I asked her assistant why they need so much stuff, and he said they set up about 6-8 places to shoot to optimize the time the subject is on set. And they needed backups of backups for everythingb
if/when it breaks.

With respect to the author, this article feels like it’s 10 years old. While the observations may continue to be true, especially reference to the old man, the topic has moved on.
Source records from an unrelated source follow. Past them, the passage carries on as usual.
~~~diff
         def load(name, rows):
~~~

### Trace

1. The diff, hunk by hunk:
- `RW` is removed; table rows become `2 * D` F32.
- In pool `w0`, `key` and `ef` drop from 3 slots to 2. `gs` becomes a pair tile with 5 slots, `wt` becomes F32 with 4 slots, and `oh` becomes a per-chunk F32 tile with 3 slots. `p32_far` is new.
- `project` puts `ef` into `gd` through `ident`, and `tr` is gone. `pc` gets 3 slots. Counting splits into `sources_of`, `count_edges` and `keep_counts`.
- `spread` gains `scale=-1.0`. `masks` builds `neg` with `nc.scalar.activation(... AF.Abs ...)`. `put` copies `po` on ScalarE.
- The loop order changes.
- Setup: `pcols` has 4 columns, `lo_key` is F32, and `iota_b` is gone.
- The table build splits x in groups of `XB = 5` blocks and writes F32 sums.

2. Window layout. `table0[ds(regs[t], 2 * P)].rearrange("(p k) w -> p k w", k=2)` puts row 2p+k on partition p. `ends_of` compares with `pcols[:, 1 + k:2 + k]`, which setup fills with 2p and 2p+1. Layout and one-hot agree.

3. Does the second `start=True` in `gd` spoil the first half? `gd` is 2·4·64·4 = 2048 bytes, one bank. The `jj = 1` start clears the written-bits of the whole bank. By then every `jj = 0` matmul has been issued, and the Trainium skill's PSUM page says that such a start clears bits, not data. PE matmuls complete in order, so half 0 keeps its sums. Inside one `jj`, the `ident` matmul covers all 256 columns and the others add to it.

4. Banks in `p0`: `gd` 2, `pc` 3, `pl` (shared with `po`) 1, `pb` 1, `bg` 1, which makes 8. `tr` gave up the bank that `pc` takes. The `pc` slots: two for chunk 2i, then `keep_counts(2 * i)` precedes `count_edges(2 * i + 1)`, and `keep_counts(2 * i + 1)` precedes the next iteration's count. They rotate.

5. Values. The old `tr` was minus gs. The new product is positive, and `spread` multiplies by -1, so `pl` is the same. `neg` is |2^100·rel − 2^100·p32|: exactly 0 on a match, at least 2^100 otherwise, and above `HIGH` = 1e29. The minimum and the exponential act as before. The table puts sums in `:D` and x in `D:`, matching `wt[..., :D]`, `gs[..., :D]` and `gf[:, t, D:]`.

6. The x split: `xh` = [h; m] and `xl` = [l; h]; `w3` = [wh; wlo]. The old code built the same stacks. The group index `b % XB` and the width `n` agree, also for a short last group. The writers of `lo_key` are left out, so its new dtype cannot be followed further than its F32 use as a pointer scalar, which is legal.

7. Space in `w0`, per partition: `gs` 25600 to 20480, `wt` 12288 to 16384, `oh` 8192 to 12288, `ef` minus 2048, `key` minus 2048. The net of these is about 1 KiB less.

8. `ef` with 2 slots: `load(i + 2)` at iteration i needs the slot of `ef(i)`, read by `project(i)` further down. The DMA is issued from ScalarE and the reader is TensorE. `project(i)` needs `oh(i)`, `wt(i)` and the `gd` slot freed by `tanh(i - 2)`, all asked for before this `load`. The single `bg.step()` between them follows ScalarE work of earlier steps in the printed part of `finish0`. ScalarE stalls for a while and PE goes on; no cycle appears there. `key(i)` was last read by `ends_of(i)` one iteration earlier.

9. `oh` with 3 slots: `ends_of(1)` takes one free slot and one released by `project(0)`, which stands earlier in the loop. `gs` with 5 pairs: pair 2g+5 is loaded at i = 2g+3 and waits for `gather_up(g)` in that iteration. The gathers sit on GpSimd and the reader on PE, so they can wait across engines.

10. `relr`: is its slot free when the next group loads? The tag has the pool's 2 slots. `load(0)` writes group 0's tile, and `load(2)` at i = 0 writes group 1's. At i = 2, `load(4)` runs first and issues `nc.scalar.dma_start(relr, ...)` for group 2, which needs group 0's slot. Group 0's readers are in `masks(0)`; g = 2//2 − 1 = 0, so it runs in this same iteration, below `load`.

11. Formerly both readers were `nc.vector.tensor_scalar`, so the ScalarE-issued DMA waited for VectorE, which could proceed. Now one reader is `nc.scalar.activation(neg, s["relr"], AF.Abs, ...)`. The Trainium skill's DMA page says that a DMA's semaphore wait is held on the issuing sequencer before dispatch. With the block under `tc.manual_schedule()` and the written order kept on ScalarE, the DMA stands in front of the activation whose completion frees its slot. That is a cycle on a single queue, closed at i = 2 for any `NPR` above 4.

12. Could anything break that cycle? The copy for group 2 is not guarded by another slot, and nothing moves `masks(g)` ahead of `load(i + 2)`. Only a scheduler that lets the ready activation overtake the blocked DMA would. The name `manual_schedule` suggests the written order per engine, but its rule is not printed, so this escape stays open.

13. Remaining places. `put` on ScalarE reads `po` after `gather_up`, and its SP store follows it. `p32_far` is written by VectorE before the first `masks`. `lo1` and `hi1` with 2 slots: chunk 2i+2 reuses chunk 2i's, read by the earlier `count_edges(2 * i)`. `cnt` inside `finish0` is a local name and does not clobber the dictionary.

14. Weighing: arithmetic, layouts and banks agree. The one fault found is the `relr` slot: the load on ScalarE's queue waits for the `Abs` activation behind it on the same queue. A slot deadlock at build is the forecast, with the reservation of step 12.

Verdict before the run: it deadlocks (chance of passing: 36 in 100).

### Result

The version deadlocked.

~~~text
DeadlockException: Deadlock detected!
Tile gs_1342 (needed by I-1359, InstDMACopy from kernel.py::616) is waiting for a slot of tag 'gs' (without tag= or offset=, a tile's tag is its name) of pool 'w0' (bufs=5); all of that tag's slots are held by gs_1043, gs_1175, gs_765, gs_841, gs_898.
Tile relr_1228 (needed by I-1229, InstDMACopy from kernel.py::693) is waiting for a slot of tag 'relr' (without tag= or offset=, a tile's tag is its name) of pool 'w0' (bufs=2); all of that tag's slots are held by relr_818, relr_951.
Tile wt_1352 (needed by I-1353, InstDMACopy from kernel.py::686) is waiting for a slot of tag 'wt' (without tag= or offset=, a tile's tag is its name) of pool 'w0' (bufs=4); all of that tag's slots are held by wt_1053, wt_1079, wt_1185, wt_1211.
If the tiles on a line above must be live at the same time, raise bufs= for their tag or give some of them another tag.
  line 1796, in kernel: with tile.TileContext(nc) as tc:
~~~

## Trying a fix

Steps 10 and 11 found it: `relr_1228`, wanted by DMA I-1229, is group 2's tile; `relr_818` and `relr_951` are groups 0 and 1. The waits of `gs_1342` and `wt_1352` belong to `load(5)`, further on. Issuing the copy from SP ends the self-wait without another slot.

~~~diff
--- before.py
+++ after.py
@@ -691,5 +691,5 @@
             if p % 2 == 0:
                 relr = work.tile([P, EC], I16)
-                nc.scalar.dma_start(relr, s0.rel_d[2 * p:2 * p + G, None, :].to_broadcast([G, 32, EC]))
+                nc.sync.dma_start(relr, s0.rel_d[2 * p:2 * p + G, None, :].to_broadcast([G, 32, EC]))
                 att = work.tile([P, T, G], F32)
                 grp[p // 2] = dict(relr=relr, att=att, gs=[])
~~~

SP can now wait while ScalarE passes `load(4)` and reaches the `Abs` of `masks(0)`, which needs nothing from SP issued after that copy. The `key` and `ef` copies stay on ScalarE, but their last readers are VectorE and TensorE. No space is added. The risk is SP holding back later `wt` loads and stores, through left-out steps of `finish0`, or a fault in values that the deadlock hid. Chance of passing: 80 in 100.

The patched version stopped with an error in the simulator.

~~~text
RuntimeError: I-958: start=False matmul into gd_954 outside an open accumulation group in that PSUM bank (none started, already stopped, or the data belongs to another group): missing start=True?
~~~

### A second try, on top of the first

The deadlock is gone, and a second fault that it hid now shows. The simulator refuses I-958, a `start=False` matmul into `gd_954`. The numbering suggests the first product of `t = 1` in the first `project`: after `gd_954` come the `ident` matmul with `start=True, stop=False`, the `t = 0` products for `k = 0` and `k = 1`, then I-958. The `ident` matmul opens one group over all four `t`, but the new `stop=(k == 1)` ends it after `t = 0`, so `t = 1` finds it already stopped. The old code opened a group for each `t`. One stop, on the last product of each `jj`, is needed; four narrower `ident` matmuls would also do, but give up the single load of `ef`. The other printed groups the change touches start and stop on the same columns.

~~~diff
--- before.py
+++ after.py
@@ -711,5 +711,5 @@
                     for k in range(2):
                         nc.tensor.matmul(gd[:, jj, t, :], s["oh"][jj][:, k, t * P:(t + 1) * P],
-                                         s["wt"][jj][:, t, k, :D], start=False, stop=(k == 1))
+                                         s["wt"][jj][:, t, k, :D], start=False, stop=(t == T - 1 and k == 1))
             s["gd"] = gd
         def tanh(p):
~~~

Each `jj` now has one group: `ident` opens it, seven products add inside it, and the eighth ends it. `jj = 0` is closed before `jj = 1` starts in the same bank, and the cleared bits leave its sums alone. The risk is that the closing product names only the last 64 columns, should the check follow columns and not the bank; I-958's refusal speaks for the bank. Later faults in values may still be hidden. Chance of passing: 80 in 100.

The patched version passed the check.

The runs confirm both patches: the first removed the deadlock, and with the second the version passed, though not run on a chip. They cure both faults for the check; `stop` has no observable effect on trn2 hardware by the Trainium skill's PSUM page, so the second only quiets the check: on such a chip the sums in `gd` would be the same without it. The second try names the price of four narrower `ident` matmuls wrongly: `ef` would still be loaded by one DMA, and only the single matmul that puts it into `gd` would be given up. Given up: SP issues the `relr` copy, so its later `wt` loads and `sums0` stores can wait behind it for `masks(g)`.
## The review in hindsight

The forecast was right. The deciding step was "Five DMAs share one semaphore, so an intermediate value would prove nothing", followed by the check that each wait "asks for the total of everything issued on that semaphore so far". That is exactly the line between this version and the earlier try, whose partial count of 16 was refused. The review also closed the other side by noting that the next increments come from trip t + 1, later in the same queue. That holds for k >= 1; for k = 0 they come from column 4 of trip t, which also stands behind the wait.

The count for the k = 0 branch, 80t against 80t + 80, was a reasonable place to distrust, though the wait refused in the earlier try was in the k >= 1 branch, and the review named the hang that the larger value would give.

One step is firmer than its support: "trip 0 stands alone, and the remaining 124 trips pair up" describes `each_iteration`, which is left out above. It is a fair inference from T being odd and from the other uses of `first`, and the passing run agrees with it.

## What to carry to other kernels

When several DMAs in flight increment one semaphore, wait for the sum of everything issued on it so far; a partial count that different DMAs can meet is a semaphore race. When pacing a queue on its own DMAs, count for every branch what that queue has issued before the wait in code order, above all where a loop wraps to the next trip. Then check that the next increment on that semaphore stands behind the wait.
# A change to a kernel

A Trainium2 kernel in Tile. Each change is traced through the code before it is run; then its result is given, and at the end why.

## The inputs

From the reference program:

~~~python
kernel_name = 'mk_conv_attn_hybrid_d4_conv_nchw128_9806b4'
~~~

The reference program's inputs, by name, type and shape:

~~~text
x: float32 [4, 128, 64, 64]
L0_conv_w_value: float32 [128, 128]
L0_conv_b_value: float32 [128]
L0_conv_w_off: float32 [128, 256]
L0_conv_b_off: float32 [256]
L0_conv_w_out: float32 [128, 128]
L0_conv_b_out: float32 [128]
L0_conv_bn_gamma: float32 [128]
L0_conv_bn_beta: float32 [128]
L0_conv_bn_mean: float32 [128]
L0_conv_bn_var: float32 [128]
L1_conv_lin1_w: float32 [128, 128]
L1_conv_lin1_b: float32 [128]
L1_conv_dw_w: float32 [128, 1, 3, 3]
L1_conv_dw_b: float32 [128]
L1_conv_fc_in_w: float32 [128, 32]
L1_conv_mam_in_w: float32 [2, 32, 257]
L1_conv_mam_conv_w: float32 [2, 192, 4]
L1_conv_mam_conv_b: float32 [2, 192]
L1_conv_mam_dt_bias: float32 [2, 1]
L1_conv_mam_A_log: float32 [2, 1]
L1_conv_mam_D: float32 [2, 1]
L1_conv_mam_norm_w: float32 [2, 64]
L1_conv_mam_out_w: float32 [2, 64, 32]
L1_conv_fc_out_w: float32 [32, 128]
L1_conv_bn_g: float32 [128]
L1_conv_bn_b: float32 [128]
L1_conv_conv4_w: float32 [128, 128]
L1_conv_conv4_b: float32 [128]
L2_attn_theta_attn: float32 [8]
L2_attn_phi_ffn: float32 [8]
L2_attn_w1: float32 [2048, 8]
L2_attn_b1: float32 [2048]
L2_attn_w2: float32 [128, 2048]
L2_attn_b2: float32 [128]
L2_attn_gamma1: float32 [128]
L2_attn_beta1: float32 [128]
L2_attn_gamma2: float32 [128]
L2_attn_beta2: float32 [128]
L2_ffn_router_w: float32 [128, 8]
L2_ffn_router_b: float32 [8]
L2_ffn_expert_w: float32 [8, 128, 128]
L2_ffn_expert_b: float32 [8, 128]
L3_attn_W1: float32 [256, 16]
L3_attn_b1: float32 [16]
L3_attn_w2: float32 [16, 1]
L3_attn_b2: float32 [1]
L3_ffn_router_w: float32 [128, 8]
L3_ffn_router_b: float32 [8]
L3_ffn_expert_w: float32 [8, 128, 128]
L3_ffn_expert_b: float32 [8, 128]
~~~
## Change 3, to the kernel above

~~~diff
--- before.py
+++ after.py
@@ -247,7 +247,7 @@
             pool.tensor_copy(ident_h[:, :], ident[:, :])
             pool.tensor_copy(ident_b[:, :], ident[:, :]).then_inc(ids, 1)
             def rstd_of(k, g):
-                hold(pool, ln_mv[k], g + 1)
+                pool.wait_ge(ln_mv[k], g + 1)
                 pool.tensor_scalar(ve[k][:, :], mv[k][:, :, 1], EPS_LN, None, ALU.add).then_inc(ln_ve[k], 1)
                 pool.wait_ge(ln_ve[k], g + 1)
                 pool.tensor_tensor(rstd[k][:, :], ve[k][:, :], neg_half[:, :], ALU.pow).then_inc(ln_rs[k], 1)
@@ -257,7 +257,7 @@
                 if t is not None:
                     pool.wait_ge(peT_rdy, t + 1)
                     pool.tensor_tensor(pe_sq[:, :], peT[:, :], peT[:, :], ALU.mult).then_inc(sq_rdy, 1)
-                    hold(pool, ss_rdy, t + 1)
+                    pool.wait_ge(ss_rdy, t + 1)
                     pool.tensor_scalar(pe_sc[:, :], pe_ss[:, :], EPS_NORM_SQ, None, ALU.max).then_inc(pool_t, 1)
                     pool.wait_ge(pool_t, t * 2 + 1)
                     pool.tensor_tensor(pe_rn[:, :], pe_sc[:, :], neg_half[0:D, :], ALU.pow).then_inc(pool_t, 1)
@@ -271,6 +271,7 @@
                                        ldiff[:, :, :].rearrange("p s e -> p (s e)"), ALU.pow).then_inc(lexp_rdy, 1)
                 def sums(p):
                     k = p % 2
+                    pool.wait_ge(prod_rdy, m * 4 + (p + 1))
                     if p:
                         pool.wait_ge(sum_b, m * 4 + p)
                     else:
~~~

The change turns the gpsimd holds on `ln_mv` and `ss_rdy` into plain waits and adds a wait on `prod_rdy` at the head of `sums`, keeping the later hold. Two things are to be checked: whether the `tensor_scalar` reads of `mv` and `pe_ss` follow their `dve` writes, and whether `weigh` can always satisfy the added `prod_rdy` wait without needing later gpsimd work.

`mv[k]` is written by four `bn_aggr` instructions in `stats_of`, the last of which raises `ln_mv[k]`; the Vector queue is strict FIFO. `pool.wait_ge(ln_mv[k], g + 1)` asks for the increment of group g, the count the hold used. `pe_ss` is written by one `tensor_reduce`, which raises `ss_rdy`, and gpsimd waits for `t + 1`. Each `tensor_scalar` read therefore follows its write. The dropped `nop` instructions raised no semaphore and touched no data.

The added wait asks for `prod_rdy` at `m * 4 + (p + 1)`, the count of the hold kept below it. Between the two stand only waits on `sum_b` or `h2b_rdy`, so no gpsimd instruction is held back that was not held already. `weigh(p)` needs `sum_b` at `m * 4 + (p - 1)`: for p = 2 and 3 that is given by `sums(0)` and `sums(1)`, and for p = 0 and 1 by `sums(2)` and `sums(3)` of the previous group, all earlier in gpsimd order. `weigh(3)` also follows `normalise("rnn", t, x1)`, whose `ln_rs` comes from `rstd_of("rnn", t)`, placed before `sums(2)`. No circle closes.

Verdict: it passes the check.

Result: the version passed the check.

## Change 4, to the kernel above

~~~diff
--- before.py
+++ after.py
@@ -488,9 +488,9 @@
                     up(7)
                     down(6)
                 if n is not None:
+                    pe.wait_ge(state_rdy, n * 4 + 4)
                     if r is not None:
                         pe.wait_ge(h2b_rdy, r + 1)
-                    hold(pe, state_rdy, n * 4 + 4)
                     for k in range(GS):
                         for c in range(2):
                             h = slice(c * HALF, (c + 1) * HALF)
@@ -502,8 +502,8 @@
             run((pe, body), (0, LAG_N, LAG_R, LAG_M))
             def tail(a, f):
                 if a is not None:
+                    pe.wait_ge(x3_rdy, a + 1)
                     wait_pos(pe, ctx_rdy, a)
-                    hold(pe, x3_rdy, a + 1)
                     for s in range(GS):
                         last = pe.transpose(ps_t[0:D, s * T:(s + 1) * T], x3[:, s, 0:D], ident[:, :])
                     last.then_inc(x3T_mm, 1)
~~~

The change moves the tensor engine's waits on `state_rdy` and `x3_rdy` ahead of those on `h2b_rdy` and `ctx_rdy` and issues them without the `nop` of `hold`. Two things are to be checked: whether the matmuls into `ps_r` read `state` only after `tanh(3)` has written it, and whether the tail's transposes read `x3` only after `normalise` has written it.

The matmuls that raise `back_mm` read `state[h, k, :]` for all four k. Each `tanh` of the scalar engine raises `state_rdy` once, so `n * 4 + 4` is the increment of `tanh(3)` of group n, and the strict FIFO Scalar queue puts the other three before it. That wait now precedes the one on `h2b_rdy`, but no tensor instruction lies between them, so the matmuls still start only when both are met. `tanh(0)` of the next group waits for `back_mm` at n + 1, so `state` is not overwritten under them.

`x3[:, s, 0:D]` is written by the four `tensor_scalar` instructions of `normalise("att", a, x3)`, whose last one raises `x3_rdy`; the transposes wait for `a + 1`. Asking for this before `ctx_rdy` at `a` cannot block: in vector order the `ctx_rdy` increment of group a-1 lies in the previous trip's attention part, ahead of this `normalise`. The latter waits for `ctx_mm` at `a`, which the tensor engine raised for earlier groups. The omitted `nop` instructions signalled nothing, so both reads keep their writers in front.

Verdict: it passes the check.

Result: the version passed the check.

See LinkedIn etc, photography is no different than other industries (on this topic)

I also disagree with ‘positive discrimination’ such as ‘platform for female photographers designed to exchange ideas and advance careers.’

This attitude of separation to create equality is just as damaging as current generations of men continuing to treat women as less than equal.

If FStoppers really wants to contribute to changing attitudes, why don’t you challenge the huge amount of poor portraits that get high ratings because the female model is being overly objectified?

For example, the current community challenge on ‘strength’. Number of poorly lite models, with very tight pants on and is suggestively bent over.

It’s boring, insulting and childish and puts me off entering competitions.